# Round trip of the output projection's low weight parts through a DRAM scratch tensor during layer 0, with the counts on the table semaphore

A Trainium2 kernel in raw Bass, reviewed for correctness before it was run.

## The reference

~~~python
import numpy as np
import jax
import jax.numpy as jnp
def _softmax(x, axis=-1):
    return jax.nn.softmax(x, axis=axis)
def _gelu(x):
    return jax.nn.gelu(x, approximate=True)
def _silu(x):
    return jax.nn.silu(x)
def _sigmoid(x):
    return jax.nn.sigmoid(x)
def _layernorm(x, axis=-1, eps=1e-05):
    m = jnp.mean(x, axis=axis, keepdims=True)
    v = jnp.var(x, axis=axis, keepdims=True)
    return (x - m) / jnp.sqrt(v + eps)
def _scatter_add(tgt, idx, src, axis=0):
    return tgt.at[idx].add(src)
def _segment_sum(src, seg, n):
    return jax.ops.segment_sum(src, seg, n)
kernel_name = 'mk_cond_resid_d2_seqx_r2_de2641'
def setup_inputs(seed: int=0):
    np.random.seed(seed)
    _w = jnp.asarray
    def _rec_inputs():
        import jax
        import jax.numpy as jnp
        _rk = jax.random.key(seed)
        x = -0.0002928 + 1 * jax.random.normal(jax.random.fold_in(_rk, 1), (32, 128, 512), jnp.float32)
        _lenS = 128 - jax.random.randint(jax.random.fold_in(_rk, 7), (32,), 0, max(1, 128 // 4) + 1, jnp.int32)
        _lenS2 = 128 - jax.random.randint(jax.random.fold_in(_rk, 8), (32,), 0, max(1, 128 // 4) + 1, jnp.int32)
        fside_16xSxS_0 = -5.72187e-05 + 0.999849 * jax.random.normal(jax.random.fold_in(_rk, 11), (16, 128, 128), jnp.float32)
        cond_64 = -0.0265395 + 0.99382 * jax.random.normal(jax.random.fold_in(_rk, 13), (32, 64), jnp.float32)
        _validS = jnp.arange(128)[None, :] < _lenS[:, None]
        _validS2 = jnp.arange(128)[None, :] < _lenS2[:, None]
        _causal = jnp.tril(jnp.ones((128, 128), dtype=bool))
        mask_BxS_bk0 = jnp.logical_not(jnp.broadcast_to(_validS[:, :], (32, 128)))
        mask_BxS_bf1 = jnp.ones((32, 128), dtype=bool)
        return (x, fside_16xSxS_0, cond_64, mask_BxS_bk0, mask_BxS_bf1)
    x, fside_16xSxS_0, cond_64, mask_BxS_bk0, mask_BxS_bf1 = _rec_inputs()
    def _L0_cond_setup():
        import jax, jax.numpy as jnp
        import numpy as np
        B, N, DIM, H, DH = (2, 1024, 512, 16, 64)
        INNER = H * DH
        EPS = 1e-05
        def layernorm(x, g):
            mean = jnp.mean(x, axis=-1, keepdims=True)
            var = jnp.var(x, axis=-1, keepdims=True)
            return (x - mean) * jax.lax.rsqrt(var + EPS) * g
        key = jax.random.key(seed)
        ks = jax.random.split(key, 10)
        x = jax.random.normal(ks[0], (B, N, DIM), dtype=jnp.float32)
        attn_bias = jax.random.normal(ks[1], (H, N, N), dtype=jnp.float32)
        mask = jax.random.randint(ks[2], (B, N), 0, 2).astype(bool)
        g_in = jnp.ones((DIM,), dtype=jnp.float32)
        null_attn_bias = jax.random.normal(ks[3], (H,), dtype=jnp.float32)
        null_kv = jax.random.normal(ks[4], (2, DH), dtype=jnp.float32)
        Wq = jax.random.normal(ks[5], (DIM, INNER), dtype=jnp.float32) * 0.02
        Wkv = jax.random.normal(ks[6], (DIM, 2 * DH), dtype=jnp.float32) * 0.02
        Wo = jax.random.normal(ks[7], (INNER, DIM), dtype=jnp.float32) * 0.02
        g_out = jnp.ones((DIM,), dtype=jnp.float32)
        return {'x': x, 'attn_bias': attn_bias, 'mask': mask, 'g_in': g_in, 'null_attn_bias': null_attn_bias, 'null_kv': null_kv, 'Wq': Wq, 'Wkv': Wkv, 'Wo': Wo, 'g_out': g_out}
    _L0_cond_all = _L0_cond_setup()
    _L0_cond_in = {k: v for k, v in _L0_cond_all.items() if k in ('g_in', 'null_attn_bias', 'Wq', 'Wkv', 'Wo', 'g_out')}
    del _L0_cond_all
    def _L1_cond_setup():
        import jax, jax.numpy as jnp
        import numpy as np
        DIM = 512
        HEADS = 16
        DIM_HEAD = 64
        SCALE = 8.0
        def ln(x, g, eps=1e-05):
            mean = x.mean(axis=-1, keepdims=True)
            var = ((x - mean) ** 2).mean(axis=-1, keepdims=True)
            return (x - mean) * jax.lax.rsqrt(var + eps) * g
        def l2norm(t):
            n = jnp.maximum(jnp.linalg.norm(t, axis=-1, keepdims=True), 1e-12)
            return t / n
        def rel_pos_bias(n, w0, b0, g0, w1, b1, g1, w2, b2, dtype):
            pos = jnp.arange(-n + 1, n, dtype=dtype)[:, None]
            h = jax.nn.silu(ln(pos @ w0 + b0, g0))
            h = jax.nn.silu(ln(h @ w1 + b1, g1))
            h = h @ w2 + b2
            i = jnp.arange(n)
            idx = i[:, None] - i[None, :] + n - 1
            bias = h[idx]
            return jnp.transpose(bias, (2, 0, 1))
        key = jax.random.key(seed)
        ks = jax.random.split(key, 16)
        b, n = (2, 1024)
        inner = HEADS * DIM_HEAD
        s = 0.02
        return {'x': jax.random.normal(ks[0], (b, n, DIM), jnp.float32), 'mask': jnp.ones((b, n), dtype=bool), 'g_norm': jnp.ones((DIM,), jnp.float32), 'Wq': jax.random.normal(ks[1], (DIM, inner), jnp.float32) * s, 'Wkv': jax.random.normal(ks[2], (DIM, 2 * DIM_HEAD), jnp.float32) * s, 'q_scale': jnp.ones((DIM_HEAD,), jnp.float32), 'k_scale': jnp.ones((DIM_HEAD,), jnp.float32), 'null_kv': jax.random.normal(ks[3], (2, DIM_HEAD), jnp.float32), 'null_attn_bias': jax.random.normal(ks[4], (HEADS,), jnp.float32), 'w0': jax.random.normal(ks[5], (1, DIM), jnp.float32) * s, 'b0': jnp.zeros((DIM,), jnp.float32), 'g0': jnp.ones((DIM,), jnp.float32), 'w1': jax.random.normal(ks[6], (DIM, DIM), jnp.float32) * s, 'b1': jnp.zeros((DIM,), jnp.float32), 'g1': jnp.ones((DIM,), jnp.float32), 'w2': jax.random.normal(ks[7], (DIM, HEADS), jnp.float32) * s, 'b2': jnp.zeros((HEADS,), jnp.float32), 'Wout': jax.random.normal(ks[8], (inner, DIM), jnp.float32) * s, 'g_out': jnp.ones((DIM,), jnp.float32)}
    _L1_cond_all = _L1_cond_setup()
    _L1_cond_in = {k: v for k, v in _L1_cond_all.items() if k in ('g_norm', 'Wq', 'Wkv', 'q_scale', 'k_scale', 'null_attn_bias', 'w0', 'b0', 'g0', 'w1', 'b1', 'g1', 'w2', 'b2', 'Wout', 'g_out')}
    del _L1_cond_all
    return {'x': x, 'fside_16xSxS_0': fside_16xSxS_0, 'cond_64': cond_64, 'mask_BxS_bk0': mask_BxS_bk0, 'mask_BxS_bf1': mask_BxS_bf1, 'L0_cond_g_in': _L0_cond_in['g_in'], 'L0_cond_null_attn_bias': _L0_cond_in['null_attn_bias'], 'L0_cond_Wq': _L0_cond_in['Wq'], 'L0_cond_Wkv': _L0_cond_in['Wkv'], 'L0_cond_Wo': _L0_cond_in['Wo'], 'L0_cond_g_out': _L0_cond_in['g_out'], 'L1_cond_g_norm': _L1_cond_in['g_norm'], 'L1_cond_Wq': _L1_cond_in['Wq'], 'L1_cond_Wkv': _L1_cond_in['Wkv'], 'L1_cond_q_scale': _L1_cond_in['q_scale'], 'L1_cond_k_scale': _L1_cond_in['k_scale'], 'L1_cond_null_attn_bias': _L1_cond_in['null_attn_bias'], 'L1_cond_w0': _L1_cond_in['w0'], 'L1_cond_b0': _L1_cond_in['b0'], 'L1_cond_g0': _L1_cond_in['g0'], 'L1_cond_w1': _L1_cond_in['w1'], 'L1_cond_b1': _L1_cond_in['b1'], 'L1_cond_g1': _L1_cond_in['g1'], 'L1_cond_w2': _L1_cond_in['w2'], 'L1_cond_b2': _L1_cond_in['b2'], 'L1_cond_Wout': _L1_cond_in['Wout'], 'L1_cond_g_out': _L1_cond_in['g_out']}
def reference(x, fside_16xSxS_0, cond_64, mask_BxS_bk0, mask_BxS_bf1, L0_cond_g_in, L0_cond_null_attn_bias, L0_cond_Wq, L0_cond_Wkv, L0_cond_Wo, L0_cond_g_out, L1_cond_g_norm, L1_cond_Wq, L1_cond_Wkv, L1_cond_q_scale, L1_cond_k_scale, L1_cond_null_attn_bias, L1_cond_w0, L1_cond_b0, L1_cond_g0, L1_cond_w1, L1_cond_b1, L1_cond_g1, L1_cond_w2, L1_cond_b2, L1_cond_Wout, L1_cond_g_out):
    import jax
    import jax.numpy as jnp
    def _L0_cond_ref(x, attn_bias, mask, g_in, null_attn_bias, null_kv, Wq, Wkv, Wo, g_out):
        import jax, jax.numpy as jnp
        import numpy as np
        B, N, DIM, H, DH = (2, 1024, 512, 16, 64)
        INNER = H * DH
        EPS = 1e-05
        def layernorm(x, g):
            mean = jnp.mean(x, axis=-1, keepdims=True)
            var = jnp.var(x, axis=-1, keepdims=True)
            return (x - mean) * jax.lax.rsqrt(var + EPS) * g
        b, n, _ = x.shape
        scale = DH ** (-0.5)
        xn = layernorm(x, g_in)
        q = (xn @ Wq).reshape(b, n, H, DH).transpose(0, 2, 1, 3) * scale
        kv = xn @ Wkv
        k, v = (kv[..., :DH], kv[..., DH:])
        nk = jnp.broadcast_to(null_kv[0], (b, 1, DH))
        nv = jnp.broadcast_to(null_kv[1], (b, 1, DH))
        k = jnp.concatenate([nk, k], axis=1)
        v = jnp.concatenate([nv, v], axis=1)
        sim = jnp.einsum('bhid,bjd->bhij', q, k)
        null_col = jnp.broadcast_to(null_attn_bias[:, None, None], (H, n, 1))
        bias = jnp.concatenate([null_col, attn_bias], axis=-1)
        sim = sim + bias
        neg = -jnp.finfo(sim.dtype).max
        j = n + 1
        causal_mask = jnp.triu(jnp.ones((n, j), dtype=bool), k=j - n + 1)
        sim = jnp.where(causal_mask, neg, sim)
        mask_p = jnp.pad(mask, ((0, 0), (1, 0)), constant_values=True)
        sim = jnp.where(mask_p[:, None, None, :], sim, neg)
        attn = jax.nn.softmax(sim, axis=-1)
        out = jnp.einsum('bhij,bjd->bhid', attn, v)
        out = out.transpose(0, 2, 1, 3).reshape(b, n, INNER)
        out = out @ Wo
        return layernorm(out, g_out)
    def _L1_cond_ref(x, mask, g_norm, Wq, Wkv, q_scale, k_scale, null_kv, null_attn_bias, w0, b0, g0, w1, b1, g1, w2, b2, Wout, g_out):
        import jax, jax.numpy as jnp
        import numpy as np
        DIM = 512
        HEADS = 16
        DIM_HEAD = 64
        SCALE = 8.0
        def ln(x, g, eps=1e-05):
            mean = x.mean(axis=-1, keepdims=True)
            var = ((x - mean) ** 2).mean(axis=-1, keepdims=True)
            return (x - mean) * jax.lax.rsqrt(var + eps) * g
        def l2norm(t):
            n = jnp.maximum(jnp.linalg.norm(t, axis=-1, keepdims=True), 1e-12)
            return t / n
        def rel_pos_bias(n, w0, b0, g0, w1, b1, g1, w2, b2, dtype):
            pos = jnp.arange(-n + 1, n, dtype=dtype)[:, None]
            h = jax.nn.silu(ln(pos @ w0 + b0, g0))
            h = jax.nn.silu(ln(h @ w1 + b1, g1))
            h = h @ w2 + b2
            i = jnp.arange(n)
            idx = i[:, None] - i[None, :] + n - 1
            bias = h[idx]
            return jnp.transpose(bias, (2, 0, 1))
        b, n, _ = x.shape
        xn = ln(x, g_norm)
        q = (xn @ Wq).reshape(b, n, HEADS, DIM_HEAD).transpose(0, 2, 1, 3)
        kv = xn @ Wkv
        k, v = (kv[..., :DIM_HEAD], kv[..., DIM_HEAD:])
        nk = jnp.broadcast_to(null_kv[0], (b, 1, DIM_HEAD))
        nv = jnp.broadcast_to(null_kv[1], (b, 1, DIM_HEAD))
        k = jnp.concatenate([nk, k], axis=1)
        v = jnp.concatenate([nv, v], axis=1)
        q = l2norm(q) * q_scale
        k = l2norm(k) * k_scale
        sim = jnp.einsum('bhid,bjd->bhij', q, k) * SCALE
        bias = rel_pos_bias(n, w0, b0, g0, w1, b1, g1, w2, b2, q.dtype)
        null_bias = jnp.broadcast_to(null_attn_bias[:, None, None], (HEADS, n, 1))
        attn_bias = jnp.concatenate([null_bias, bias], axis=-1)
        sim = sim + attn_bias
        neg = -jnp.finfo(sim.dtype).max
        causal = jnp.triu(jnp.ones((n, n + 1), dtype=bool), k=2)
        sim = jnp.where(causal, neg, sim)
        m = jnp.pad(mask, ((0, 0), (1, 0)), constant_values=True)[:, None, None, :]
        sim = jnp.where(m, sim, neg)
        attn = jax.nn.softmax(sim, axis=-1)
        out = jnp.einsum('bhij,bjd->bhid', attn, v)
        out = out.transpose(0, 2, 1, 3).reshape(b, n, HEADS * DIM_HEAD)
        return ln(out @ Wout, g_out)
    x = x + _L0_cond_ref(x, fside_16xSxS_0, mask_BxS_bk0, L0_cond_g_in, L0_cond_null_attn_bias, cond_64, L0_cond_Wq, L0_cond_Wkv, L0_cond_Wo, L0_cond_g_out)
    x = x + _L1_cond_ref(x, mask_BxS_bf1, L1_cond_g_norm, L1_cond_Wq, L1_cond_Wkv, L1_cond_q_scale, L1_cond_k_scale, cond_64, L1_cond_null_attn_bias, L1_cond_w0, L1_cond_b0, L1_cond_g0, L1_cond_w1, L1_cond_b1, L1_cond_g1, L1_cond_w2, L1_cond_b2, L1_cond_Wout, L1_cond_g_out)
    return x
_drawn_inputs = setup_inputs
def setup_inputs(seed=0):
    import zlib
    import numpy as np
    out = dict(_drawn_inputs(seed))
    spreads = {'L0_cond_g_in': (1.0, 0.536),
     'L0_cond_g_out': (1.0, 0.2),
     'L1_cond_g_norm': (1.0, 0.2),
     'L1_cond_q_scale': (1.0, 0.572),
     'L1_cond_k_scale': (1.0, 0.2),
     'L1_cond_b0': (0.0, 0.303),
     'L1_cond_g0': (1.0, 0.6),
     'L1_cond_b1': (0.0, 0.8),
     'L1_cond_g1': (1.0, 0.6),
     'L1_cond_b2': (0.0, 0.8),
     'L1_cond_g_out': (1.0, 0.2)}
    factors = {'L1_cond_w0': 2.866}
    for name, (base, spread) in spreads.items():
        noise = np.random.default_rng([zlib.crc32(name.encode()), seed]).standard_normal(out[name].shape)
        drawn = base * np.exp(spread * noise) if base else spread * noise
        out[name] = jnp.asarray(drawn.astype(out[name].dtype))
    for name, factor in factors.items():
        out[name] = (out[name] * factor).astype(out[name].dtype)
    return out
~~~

----

**To do:** Within the listing above, the range opens at the line with "(DIM, inner), jnp.float32)" and closes at the line with "del _L1_cond_all". Reproduce exactly the lines of that range, including both ends.

**Final answer:**
        return {'x': jax.random.normal(ks[0], (b, n, DIM), jnp.float32), 'mask': jnp.ones((b, n), dtype=bool), 'g_norm': jnp.ones((DIM,), jnp.float32), 'Wq': jax.random.normal(ks[1], (DIM, inner), jnp.float32) * s, 'Wkv': jax.random.normal(ks[2], (DIM, 2 * DIM_HEAD), jnp.float32) * s, 'q_scale': jnp.ones((DIM_HEAD,), jnp.float32), 'k_scale': jnp.ones((DIM_HEAD,), jnp.float32), 'null_kv': jax.random.normal(ks[3], (2, DIM_HEAD), jnp.float32), 'null_attn_bias': jax.random.normal(ks[4], (HEADS,), jnp.float32), 'w0': jax.random.normal(ks[5], (1, DIM), jnp.float32) * s, 'b0': jnp.zeros((DIM,), jnp.float32), 'g0': jnp.ones((DIM,), jnp.float32), 'w1': jax.random.normal(ks[6], (DIM, DIM), jnp.float32) * s, 'b1': jnp.zeros((DIM,), jnp.float32), 'g1': jnp.ones((DIM,), jnp.float32), 'w2': jax.random.normal(ks[7], (DIM, HEADS), jnp.float32) * s, 'b2': jnp.zeros((HEADS,), jnp.float32), 'Wout': jax.random.normal(ks[8], (inner, DIM), jnp.float32) * s, 'g_out': jnp.ones((DIM,), jnp.float32)}
    _L1_cond_all = _L1_cond_setup()
    _L1_cond_in = {k: v for k, v in _L1_cond_all.items() if k in ('g_norm', 'Wq', 'Wkv', 'q_scale', 'k_scale', 'null_attn_bias', 'w0', 'b0', 'g0', 'w1', 'b1', 'g1', 'w2', 'b2', 'Wout', 'g_out')}
    del _L1_cond_all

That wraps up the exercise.